Mes nombreuses années à la tête d’un cabinet de recrutement sous-régional basé au Sénégal, puis comme chasseur de tête basé à Paris et travaillant sur un plus large périmètre africain, m’ont donné une double perspective que nous sommes peu de chasseurs de tête spécialisés sur l’Afrique à avoir.
J’ai pu observer la montée en puissance du phénomène des cadres « Repats » en Afrique de l’Ouest. J’ai vu, sur place, comment s’opérait leur insertion socio-professionnelle de retour au pays. Mais j’ai également été en contact avec ces « Repats » en Europe, en Amérique du Nord et parfois même en Chine, en amont de leurs projets de retour.
On a beaucoup écrit sur les retours réussis. Beaucoup moins sur les retours difficiles ou chaotiques, qui sont plus fréquents qu’on ne pense. Les conseils qui suivent sont basés sur les récits de difficultés et d’échecs de centaines de candidats avec lesquels j’ai parlé depuis que je fais ce métier sur le périmètre Afrique. Ayant moi-même commis certaines de ces erreurs, je peux d’autant mieux en parler.
J’espère que ces conseils serviront, dans la période actuelle de ralentissement de l’activité économique à laquelle l’Afrique n’échappe pas, en donnant l’occasion aux candidats au retour d’ajuster leur stratégie sur un marché de l’emploi qui devient d’autant plus concurrentiel.

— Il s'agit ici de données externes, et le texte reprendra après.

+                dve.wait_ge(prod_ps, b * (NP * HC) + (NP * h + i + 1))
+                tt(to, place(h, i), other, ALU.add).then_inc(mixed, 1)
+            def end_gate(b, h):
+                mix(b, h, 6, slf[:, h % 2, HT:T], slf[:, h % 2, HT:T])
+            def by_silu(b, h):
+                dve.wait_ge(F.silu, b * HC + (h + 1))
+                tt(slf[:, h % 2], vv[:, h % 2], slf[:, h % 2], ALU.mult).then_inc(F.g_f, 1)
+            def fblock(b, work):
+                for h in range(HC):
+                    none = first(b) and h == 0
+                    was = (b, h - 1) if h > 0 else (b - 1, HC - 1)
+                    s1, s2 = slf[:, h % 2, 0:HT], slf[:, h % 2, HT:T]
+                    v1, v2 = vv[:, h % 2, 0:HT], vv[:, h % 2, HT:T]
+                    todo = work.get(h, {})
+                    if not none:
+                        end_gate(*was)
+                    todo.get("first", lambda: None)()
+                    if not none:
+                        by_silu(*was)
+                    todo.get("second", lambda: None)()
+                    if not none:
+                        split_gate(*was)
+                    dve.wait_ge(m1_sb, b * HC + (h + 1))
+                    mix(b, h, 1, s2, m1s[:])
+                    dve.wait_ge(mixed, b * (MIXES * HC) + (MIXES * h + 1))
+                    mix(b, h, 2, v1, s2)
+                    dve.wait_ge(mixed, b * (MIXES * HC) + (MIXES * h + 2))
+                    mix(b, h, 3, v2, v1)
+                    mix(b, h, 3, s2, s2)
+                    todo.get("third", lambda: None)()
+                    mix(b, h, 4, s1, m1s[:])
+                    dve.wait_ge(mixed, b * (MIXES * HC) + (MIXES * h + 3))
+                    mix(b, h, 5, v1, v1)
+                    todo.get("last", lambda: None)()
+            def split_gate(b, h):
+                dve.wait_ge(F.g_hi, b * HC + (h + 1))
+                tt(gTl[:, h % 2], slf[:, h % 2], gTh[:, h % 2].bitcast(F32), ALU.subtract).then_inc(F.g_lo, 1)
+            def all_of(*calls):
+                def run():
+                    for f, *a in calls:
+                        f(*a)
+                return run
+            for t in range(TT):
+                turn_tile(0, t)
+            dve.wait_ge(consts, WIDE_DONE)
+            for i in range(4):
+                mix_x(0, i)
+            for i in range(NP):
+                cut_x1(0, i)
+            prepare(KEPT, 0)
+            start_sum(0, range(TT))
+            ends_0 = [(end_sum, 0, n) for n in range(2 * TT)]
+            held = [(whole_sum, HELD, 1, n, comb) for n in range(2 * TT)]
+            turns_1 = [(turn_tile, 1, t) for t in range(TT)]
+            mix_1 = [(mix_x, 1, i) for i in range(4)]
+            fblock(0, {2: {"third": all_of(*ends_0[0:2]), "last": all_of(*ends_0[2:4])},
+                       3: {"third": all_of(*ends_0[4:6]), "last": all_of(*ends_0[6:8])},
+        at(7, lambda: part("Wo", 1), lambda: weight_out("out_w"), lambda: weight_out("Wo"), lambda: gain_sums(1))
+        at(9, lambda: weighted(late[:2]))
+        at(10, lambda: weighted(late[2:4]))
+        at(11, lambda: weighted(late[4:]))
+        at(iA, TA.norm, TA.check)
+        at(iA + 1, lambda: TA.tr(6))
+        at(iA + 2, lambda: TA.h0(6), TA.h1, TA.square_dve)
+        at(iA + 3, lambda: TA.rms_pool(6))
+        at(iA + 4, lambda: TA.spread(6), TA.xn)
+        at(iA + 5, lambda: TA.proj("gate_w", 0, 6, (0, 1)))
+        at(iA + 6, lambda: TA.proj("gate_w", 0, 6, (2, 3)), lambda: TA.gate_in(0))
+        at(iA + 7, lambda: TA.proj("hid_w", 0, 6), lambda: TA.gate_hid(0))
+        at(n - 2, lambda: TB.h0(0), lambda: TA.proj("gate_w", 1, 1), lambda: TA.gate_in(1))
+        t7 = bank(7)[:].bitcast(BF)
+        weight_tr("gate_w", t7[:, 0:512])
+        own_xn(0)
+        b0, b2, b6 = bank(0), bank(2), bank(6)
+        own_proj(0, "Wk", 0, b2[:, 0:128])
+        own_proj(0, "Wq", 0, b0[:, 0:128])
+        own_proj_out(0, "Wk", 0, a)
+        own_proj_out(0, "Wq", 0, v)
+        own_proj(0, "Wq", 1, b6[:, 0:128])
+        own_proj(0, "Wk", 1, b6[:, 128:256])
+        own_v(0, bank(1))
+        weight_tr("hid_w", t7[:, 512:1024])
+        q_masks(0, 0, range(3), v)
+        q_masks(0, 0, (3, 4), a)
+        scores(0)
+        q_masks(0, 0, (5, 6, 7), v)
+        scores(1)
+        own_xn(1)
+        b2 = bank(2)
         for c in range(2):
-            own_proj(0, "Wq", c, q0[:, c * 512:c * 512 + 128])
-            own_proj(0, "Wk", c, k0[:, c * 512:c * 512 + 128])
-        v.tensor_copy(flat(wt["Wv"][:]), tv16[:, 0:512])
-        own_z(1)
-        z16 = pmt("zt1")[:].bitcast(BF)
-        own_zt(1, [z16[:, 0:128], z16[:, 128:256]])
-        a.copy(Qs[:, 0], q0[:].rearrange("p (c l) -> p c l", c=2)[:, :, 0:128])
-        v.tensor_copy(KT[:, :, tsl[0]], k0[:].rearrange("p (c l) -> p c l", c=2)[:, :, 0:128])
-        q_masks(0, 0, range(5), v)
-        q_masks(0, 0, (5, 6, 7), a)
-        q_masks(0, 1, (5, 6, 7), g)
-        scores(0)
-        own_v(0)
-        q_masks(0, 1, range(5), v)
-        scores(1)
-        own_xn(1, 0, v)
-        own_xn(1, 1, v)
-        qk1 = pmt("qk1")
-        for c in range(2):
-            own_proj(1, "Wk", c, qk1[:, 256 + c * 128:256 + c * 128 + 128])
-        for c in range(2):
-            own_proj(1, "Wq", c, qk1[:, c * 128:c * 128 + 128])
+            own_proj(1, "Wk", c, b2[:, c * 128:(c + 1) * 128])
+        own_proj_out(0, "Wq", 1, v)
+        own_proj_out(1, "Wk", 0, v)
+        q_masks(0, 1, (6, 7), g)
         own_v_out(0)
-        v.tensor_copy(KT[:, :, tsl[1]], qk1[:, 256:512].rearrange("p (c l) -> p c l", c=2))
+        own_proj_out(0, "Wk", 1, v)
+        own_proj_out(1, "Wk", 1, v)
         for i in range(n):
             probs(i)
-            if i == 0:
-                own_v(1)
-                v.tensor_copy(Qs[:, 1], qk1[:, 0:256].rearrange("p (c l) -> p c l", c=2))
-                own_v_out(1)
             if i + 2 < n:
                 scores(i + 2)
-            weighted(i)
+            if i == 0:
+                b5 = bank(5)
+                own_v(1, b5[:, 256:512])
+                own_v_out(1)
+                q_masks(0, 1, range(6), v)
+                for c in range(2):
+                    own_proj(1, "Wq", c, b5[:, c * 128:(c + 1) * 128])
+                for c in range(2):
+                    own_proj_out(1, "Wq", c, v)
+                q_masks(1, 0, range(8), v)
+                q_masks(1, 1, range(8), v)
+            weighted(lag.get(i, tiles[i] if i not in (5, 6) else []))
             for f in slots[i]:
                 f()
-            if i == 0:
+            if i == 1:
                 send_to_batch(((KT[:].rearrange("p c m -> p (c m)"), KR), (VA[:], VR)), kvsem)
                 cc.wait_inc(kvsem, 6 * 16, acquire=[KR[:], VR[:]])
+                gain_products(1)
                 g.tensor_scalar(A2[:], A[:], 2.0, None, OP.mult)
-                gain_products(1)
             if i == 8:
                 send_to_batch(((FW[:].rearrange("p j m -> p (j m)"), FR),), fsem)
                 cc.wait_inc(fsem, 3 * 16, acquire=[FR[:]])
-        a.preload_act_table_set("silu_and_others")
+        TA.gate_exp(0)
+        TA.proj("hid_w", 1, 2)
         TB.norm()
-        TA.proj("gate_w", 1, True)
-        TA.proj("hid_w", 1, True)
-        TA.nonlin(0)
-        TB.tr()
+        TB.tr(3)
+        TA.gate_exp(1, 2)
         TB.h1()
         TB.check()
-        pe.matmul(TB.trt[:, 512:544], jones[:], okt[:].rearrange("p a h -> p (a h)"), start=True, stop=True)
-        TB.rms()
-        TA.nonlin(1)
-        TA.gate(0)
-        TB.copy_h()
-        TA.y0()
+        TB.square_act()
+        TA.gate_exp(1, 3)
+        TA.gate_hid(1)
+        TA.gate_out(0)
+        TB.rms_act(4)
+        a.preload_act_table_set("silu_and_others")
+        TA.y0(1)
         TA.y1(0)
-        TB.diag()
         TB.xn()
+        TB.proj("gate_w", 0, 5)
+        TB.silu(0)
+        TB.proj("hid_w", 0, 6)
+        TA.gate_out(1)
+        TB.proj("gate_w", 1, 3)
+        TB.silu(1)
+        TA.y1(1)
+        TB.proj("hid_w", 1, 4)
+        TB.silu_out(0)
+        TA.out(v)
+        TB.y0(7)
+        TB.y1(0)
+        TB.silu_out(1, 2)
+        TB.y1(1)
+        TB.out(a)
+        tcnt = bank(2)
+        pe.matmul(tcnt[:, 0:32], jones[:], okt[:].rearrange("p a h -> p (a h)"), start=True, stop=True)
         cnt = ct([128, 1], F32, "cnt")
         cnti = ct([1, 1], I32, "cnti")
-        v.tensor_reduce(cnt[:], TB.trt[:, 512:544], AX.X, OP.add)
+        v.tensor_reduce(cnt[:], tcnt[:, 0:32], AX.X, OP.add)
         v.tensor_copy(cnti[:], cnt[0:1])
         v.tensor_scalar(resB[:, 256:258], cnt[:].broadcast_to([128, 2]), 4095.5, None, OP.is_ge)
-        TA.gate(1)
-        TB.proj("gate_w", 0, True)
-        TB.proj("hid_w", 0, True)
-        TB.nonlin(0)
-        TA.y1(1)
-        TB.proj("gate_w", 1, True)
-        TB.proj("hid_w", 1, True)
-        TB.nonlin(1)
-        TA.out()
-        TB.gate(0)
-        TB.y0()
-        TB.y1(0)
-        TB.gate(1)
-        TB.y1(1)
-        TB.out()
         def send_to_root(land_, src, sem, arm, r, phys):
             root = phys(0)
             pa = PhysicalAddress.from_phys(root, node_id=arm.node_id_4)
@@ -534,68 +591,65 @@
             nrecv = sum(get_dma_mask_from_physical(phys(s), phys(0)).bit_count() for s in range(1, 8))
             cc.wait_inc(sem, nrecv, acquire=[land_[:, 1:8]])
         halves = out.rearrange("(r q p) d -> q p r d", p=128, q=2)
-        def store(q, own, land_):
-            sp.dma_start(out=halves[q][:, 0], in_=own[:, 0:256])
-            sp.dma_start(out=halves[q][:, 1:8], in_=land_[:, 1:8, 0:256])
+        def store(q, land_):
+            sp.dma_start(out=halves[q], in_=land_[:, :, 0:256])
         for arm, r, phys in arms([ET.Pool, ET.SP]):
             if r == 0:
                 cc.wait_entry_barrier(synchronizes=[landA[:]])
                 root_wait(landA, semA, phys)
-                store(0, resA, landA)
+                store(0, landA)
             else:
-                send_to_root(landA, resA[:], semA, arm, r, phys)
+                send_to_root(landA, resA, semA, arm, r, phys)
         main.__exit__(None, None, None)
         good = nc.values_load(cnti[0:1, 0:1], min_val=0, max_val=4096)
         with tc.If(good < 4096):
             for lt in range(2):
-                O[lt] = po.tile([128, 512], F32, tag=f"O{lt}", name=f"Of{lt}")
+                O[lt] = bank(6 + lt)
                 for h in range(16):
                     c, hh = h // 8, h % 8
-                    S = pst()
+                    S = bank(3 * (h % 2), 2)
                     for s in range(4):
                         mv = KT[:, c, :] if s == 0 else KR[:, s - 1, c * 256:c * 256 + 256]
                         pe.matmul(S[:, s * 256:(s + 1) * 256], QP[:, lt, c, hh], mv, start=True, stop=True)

« Retournez » pour les bonnes raisons
Si les motifs conduisant de nombreux africains à quitter leur pays d’origine sont assez bien documentés, les raisons de ceux qui empruntent le chemin du retour le sont moins.
Beaucoup ont la vie rêvée d’expats en ligne de mire : salaire local et off-shore, cotisation retraite dans leur ancien pays d’émigration en Europe ou aux Canada, maison, école internationale pour les enfants, voiture avec chauffeur, maison avec commodités prises en charge, billets allers-retours plusieurs fois par an pour la famille en Europe, etc.
L’attrait d’un niveau de vie supérieur à celui qu’ils auraient eu dans leur pays d’émigration est légitime. Mais cette vie rêvée d’expat est un modèle qui a vécu. Au-delà de la question financière, rentrer sans se projeter dans le long terme et dans une perspective d’insertion locale ouvre la porte à beaucoup de désillusions. Il y a pourtant beaucoup d’opportunités à saisir. Par exemple, les CODIR des filiales de multinationales composés de plus 70% d’expatriés il y a encore 20 à 25 ans en Afrique, ont vu ce rapport de 70%-30% pour ainsi dire plus qu’inversé. Et ça se poursuit.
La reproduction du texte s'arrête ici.